第二百三十一話 モザイク国家その四
「カナダの地味さって」
「それで極めつけにまでなった」
「そうしたものだったんだ」
「かなり深刻だったのね」
そのことを強く自覚する二人だった。しかしである。
「けれどそれでもね」
「そうよね」
二人で話す。カナダ人同士で。
「頑張っていけばね」
「少しずつでもよくなるわよね」
「まあ頑張ってね」
蝉玉もそんな彼等の国を応援する。
「少しずつやっていけばいいから」
「よし、それじゃあ」
「何時かはアメリカや中国みたいに目立つわよ」
「うん、それじゃあね」
「少しずつ努力していって」
スターリングと蝉玉が話す。そうしてであった。
二人は今度はだ。ゲームセンターに入った。赤や黄色の独特な、極彩色の店の中にこれまた派手なゲームが揃っている。四人はその中に入った。
そしてそのうえでだ。トムがしたものは。
「これしようか」
「そうね、それいいわね」
メアリーも頷く。二人はUFOキャッチャーの傍に来た。

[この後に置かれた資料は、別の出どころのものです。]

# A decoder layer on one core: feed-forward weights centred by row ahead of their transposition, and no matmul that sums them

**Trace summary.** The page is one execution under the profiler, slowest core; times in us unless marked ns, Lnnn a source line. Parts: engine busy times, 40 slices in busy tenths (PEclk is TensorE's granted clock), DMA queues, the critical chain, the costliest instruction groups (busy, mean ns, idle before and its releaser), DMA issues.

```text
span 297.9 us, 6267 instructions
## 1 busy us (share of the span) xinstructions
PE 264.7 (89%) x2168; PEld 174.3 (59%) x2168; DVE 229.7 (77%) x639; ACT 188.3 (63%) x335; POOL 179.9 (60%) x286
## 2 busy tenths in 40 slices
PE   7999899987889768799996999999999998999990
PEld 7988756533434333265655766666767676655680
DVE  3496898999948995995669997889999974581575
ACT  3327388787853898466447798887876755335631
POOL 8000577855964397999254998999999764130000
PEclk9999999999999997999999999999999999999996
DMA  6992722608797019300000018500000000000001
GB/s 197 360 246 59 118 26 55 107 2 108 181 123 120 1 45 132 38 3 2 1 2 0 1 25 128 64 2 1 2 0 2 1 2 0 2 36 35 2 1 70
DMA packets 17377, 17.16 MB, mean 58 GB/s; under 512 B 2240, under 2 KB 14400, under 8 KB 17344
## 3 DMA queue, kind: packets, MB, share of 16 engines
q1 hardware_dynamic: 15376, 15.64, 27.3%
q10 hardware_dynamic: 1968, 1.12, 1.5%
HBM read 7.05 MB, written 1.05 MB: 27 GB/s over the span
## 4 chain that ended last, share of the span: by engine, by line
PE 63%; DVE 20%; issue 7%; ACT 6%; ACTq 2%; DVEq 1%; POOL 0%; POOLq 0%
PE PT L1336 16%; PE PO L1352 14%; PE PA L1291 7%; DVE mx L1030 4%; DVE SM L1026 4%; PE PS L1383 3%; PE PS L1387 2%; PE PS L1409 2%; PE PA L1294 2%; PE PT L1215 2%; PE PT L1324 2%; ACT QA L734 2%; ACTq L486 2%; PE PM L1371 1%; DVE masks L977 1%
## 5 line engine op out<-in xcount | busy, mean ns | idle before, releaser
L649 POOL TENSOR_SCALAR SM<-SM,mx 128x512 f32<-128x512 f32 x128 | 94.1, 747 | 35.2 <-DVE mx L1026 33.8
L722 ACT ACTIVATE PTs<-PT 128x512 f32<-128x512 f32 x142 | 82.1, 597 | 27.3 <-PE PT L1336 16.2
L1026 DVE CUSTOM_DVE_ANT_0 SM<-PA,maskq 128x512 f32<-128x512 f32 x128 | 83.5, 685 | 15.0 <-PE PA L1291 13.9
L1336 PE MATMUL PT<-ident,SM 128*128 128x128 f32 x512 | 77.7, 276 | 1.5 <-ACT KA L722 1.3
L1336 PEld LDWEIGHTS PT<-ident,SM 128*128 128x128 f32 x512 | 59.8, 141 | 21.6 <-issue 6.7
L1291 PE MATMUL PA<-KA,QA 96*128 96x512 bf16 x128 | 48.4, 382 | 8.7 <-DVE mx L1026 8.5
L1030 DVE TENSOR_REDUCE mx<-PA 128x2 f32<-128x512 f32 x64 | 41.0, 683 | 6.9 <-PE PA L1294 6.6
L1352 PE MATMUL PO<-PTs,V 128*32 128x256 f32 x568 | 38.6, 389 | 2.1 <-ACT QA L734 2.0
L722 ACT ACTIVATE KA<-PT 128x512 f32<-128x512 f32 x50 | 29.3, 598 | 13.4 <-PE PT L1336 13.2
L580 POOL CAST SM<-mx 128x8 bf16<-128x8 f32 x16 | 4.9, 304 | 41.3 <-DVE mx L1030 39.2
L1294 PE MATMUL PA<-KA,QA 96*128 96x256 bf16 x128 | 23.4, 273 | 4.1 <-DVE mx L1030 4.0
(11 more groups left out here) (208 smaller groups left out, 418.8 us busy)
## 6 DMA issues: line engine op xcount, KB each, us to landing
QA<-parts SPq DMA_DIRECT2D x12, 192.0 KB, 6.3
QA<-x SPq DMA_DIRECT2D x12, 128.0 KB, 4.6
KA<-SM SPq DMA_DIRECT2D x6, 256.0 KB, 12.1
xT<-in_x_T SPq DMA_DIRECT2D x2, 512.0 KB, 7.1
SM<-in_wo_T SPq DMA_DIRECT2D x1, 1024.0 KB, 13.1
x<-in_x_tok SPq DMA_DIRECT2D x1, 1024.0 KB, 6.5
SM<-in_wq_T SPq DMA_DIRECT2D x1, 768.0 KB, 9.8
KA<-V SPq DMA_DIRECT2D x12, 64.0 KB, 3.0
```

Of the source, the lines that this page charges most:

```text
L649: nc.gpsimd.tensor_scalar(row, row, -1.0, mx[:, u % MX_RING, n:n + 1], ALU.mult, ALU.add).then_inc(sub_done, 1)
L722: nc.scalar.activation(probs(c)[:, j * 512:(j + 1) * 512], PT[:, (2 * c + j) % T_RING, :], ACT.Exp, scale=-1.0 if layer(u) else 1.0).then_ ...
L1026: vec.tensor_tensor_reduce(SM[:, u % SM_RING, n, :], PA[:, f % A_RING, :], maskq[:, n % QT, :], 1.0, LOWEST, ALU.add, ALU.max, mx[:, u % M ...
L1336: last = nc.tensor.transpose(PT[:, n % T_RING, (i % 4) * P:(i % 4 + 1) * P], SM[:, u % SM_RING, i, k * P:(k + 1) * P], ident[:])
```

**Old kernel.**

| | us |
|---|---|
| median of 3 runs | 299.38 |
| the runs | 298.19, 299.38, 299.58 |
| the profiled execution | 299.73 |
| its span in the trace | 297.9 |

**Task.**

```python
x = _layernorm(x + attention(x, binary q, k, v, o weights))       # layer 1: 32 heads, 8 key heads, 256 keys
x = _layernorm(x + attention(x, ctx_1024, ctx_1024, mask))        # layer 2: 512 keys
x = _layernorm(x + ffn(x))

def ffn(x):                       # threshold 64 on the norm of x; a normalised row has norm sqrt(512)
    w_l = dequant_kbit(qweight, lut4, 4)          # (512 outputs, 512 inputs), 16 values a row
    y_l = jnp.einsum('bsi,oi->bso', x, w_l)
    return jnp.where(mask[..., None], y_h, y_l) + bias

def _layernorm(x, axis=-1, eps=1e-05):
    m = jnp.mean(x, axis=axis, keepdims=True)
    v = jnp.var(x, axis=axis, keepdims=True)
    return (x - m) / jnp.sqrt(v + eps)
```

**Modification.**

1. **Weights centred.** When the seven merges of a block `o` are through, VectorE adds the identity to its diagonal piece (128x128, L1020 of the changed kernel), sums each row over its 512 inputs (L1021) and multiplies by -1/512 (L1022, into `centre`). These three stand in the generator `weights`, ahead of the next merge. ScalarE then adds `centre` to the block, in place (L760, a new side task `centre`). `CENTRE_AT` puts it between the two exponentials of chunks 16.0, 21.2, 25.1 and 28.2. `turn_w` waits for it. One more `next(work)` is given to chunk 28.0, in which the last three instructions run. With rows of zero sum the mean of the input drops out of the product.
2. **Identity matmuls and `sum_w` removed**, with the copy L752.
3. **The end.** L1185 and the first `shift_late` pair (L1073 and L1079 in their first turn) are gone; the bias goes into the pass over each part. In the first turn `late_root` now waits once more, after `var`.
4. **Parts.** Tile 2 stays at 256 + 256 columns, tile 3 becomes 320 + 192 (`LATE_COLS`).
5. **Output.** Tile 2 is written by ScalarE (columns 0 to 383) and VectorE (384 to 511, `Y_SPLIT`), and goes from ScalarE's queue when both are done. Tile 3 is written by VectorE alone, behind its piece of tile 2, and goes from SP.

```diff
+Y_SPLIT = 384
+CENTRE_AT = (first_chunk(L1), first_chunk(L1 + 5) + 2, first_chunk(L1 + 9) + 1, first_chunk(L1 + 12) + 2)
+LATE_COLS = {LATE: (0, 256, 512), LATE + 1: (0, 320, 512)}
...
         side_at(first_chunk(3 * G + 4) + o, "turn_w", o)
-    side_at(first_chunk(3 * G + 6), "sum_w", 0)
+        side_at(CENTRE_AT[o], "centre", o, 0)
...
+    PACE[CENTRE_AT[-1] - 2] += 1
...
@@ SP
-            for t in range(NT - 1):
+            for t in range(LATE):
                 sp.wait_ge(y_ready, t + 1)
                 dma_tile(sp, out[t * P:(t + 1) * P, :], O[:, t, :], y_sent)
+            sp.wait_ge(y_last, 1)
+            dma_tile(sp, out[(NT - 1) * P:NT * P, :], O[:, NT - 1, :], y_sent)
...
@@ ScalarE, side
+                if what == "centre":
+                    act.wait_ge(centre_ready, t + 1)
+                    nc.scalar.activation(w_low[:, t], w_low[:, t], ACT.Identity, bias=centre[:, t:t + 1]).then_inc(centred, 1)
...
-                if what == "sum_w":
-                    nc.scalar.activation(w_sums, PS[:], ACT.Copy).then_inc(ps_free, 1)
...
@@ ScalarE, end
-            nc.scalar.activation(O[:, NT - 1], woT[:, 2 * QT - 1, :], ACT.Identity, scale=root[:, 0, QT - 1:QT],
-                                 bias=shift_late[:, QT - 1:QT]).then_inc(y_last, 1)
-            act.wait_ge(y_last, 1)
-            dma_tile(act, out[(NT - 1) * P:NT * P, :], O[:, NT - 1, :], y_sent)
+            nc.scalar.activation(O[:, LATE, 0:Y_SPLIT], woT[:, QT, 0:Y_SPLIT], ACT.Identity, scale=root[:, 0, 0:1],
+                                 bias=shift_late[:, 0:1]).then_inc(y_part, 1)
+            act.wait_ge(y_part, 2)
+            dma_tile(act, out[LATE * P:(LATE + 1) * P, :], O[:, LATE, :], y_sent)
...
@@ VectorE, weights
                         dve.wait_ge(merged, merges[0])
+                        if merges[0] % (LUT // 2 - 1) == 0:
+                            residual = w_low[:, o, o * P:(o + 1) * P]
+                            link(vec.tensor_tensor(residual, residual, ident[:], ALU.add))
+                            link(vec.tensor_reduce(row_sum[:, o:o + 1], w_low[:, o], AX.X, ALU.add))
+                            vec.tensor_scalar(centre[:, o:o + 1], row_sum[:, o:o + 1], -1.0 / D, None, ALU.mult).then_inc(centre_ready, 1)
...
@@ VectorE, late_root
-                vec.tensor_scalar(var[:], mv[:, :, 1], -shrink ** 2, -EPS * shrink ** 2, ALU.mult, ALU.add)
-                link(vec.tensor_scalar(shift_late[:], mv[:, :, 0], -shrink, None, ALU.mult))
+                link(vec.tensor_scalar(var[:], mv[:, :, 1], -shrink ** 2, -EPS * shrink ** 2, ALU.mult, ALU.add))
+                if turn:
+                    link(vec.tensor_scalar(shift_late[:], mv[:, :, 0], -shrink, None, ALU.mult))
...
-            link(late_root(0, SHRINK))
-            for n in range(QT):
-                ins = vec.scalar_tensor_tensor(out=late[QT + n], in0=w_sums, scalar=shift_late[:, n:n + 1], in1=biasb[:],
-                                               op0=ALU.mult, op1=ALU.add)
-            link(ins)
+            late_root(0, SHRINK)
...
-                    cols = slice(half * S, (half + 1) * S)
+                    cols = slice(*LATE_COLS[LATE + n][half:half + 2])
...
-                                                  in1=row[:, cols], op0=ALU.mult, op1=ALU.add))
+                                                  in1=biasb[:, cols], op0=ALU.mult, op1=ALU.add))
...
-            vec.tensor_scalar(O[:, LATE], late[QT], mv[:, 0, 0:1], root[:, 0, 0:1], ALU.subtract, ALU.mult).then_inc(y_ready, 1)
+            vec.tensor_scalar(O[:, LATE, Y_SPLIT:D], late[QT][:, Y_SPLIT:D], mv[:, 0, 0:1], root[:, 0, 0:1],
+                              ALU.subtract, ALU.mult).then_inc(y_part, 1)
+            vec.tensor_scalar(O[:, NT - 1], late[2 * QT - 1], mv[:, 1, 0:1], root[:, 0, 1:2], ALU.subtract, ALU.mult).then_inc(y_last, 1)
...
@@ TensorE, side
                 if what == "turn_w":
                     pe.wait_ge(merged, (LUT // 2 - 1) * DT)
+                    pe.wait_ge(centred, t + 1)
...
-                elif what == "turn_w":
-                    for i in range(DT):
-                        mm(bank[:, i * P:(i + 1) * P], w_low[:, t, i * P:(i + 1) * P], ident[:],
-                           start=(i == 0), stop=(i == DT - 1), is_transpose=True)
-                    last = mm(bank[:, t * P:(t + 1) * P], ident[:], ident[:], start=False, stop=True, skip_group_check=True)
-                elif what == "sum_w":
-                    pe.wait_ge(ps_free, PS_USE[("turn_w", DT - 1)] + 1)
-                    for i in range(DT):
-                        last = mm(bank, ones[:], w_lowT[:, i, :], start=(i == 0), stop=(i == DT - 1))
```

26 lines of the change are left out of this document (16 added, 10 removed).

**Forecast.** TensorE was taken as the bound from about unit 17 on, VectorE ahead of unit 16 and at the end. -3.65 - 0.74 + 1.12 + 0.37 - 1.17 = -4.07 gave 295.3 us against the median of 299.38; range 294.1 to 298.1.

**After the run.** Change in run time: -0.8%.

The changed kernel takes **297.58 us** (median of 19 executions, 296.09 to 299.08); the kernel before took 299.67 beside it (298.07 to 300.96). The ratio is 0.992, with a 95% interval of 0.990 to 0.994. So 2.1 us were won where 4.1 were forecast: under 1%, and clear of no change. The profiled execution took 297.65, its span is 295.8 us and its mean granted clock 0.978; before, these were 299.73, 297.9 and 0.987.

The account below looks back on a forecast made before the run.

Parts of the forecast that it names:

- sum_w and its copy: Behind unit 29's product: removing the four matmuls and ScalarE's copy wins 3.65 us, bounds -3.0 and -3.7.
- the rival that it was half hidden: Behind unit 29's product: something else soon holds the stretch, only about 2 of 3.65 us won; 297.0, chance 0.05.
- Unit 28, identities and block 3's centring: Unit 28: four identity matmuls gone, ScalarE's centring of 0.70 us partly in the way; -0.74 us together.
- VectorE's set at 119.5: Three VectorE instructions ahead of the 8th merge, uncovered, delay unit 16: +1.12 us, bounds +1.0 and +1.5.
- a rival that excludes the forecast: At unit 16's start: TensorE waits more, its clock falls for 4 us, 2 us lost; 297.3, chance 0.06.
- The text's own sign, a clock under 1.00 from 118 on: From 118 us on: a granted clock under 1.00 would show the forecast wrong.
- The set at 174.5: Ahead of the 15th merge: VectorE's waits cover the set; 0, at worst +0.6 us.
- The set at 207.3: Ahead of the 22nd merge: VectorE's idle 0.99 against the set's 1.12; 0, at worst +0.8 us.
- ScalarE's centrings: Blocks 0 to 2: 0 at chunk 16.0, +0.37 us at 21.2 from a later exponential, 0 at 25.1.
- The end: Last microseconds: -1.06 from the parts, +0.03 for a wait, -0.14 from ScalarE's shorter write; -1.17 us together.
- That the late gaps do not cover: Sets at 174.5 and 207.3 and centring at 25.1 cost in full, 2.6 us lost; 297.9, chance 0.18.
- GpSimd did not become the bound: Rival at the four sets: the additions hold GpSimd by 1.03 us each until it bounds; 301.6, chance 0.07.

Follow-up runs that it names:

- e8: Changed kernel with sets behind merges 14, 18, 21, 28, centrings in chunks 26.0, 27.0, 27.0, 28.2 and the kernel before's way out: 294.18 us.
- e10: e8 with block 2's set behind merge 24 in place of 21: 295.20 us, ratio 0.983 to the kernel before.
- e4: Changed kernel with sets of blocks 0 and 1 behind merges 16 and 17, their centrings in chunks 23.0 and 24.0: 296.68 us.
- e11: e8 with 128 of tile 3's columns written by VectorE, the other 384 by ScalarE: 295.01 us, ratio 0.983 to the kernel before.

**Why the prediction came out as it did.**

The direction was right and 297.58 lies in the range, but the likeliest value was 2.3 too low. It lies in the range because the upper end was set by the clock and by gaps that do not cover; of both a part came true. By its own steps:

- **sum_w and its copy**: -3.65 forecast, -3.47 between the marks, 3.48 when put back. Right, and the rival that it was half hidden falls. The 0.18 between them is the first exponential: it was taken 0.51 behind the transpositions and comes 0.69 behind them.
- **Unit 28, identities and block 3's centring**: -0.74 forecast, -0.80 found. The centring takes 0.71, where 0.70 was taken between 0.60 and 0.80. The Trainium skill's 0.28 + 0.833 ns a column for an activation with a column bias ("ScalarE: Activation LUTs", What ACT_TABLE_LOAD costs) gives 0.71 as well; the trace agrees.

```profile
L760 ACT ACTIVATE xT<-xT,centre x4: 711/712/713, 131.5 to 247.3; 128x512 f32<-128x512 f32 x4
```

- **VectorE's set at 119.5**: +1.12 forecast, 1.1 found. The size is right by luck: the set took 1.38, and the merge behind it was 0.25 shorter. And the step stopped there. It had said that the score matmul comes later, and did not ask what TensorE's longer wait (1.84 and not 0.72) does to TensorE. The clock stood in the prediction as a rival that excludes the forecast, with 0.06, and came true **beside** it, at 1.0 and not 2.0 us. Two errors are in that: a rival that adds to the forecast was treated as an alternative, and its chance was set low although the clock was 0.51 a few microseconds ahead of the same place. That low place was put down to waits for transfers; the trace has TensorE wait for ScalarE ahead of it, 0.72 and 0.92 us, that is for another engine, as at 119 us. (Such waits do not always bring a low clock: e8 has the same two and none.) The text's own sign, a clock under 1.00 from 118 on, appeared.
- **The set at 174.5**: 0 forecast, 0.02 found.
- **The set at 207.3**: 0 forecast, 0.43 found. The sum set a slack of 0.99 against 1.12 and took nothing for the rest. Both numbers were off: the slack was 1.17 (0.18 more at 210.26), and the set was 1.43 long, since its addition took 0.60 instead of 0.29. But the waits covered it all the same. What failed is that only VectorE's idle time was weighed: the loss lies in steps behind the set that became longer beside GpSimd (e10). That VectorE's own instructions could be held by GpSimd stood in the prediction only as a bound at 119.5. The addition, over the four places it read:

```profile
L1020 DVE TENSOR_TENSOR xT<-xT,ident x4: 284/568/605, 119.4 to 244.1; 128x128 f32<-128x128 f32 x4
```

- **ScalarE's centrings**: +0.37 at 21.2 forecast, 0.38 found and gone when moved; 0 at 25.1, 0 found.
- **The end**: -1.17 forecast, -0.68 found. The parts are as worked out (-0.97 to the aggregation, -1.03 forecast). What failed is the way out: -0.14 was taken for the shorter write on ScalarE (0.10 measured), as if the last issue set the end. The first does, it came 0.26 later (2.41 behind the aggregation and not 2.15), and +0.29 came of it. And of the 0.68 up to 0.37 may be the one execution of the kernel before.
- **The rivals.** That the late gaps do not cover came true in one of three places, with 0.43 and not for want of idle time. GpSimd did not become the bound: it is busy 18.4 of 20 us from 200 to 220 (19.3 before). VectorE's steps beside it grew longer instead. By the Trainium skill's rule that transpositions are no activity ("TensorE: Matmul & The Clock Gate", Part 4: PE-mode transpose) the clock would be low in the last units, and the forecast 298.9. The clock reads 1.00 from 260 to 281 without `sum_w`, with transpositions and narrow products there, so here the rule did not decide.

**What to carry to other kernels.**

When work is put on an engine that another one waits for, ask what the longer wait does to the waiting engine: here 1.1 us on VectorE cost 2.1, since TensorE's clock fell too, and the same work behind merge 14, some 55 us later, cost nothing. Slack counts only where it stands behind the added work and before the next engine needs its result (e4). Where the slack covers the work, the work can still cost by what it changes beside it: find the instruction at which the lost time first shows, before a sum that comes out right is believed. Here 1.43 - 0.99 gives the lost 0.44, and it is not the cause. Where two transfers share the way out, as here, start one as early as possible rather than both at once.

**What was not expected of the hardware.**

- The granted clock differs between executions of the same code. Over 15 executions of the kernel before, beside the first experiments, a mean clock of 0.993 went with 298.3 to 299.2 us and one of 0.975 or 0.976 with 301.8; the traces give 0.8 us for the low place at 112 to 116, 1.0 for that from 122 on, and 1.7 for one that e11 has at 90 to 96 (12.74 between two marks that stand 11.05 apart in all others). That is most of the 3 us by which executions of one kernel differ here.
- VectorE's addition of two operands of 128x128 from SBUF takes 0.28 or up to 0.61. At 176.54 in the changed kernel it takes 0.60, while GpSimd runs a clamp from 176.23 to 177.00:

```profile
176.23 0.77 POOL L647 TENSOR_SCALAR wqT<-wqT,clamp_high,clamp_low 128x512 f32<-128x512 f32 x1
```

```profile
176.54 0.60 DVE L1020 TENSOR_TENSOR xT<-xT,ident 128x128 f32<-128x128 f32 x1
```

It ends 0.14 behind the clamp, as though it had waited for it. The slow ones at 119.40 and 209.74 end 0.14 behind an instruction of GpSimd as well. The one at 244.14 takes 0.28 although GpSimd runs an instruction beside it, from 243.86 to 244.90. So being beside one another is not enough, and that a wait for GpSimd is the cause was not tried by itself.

その中にあったのは。
「ぬいぐるみだけれどやっぱり派手だね」
「そうね。何ていうか」
そのぬいぐるみ達がだ。何かというとであった。
「アメコミチックだね」
「キャラクターの造詣がそうよね」
「ああ、これね」
そのアメリカ人のスターリングが二人に話す。ここでもだ。
「これ漫画のキャラクターだよ」
「やっぱりそうなんだ」
「アメリカの漫画のね」
「そうだよ。SF格闘漫画だよ」
そうした漫画だというのである。
「ミュータントや宇宙人が入り乱れて戦うね」
「何か聞いたことあるような」
「そんな世界ね」
「そうかもね。有名な漫画だし」
二人の言葉を否定しないスターリングだった。
「日本でもコミックス売られてるよ」
「あっ、そうなんだ」
「日本でもなの」
「うん、本屋に普通に売ってるよ」
そうだというのである。
「面白いから。読んでみたら?」
「わかったよ。じゃあね」
「探してくるわ」
二人もスターリングのその言葉に頷く。そうしてであった。
そのUFOキャッチャーを楽しむ。しかし楽しんだだけだった。
ぬいぐるみを獲ることはできないでいた。二人共だ。
「あれっ、何かこれって」
「かなり難しくない?」
「思うように動けないし」
「どうなってるのよ」
「あれっ、そうかしら」
蝉玉は難しいという二人のそのぼやきに目をしばたかせて返す。
「私は別にそうは思わないけれど」
「思わない?」
「そうなの?」
「それ結構簡単なんじゃないかしら」
蝉玉が見たところそうなのだった。
「そのUFOキャッチャーって」
「そうかな」
「かなり難しいわよ」
「ちょっとやらせてみて」
ここでこう言ってきた彼女だった。